++++ Given records

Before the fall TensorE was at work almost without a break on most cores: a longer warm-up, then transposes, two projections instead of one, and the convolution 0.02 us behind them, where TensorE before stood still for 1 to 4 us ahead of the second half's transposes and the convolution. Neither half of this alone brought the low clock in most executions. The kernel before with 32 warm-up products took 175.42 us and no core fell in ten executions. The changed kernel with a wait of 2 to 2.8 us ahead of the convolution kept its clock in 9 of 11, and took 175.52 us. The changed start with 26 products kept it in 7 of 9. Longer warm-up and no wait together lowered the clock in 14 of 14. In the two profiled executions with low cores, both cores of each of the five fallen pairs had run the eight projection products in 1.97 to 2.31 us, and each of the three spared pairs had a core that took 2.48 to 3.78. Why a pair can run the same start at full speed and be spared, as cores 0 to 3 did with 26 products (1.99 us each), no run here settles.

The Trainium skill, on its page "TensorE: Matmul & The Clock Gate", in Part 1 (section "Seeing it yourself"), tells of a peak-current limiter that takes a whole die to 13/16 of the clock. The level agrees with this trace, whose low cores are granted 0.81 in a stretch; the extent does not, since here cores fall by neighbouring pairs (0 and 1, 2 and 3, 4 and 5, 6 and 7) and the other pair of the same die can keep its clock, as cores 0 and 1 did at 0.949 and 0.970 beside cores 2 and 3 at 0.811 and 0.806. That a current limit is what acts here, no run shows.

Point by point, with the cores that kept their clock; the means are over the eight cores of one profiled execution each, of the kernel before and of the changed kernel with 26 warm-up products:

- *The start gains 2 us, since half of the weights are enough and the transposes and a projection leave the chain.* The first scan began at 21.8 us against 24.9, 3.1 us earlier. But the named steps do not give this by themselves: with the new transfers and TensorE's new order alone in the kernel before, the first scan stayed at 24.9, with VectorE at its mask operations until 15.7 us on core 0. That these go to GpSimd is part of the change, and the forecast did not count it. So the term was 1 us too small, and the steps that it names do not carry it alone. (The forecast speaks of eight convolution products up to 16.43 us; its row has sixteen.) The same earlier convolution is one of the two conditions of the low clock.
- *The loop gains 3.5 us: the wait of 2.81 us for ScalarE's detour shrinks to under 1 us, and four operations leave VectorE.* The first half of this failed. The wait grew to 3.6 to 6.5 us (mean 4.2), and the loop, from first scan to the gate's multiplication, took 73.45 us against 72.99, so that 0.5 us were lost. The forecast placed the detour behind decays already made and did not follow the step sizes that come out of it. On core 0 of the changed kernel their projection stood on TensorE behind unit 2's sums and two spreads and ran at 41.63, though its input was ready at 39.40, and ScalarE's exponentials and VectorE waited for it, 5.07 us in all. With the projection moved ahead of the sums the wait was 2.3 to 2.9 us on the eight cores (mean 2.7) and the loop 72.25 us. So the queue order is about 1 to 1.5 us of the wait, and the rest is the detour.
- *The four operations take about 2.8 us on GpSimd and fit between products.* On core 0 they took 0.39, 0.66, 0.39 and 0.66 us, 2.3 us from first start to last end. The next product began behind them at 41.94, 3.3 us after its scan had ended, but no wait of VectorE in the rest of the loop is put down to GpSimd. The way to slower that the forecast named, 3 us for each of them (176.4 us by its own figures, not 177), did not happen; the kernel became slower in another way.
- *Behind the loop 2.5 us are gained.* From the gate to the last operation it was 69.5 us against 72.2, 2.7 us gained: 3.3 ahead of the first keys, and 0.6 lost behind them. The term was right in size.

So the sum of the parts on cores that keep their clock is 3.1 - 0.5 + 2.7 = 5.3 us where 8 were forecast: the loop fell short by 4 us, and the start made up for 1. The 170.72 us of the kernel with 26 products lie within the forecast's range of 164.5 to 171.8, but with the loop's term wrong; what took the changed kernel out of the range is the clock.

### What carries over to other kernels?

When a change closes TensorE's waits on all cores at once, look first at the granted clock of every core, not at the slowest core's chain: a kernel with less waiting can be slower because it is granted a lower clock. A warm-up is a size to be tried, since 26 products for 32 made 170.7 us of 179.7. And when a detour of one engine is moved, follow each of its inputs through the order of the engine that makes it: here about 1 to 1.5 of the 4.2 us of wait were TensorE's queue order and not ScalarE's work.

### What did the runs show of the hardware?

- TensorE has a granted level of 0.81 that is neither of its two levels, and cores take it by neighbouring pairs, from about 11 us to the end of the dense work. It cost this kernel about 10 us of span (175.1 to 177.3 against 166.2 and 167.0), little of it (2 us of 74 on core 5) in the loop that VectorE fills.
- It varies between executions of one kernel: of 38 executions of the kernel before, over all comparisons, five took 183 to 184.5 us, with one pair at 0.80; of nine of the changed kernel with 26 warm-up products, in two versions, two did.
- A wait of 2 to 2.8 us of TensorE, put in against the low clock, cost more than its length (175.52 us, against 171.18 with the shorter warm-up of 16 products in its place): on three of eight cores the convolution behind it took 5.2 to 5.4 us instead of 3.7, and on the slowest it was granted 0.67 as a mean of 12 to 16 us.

++++++++

Once more, write out all the data exactly.

Before the fall TensorE was at work almost without a break on most cores: a longer warm-up, then transposes, two projections instead of one, and the convolution 0.02 us behind them, where TensorE before stood still for 1 to 4 us ahead of the second half's transposes and the convolution. Neither half of this alone brought the low clock in most executions. The kernel before with 32 warm-up products took 175.42 us and no core fell in ten executions. The changed kernel with a wait of 2 to 2.8 us ahead of the convolution kept its clock in 9 of 11, and took 175.52 us. The changed start with 26 products kept it in 7 of 9. Longer warm-up and no wait together lowered the clock in 14 of 14. In the two profiled executions with low cores, both cores of each of the five fallen pairs had run the eight projection products in 1.97 to 2.31 us, and each of the three spared pairs had a core that took 2.48 to 3.78. Why a pair can run the same start at full speed and be spared, as cores 0 to 3 did with 26 products (1.99 us each), no run here settles.

The Trainium skill, on its page "TensorE: Matmul & The Clock Gate", in Part 1 (section "Seeing it yourself"), tells of a peak-current limiter that takes a whole die to 13/16 of the clock. The level agrees with this trace, whose low cores are granted 0.81 in a stretch; the extent does not, since here cores fall by neighbouring pairs (0 and 1, 2 and 3, 4 and 5, 6 and 7) and the other pair of the same die can keep its clock, as cores 0 and 1 did at 0.949 and 0.970 beside cores 2 and 3 at 0.811 and 0.806. That a current limit is what acts here, no run shows.

Point by point, with the cores that kept their clock; the means are over the eight cores of one profiled execution each, of the kernel before and of the changed kernel with 26 warm-up products:

- *The start gains 2 us, since half of the weights are enough and the transposes and a projection leave the chain.* The first scan began at 21.8 us against 24.9, 3.1 us earlier. But the named steps do not give this by themselves: with the new transfers and TensorE's new order alone in the kernel before, the first scan stayed at 24.9, with VectorE at its mask operations until 15.7 us on core 0. That these go to GpSimd is part of the change, and the forecast did not count it. So the term was 1 us too small, and the steps that it names do not carry it alone. (The forecast speaks of eight convolution products up to 16.43 us; its row has sixteen.) The same earlier convolution is one of the two conditions of the low clock.
- *The loop gains 3.5 us: the wait of 2.81 us for ScalarE's detour shrinks to under 1 us, and four operations leave VectorE.* The first half of this failed. The wait grew to 3.6 to 6.5 us (mean 4.2), and the loop, from first scan to the gate's multiplication, took 73.45 us against 72.99, so that 0.5 us were lost. The forecast placed the detour behind decays already made and did not follow the step sizes that come out of it. On core 0 of the changed kernel their projection stood on TensorE behind unit 2's sums and two spreads and ran at 41.63, though its input was ready at 39.40, and ScalarE's exponentials and VectorE waited for it, 5.07 us in all. With the projection moved ahead of the sums the wait was 2.3 to 2.9 us on the eight cores (mean 2.7) and the loop 72.25 us. So the queue order is about 1 to 1.5 us of the wait, and the rest is the detour.
- *The four operations take about 2.8 us on GpSimd and fit between products.* On core 0 they took 0.39, 0.66, 0.39 and 0.66 us, 2.3 us from first start to last end. The next product began behind them at 41.94, 3.3 us after its scan had ended, but no wait of VectorE in the rest of the loop is put down to GpSimd. The way to slower that the forecast named, 3 us for each of them (176.4 us by its own figures, not 177), did not happen; the kernel became slower in another way.
- *Behind the loop 2.5 us are gained.* From the gate to the last operation it was 69.5 us against 72.2, 2.7 us gained: 3.3 ahead of the first keys, and 0.6 lost behind them. The term was right in size.

So the sum of the parts on cores that keep their clock is 3.1 - 0.5 + 2.7 = 5.3 us where 8 were forecast: the loop fell short by 4 us, and the start made up for 1. The 170.72 us of the kernel with 26 products lie within the forecast's range of 164.5 to 171.8, but with the loop's term wrong; what took the changed kernel out of the range is the clock.

### What carries over to other kernels?

When a change closes TensorE's waits on all cores at once, look first at the granted clock of every core, not at the slowest core's chain: a kernel with less waiting can be slower because it is granted a lower clock. A warm-up is a size to be tried, since 26 products for 32 made 170.7 us of 179.7. And when a detour of one engine is moved, follow each of its inputs through the order of the engine that makes it: here about 1 to 1.5 of the 4.2 us of wait were TensorE's queue order and not ScalarE's work.

### What did the runs show of the hardware?

- TensorE has a granted level of 0.81 that is neither of its two levels, and cores take it by neighbouring pairs, from about 11 us to the end of the dense work. It cost this kernel about 10 us of span (175.1 to 177.3 against 166.2 and 167.0), little of it (2 us of 74 on core 5) in the loop that VectorE fills.
- It varies between executions of one kernel: of 38 executions of the kernel before, over all comparisons, five took 183 to 184.5 us, with one pair at 0.80; of nine of the changed kernel with 26 warm-up products, in two versions, two did.
- A wait of 2 to 2.8 us of TensorE, put in against the low clock, cost more than its length (175.52 us, against 171.18 with the shorter warm-up of 16 products in its place): on three of eight cores the convolution behind it took 5.2 to 5.4 us instead of 3.7, and on the slowest it was granted 0.67 as a mean of 12 to 16 us.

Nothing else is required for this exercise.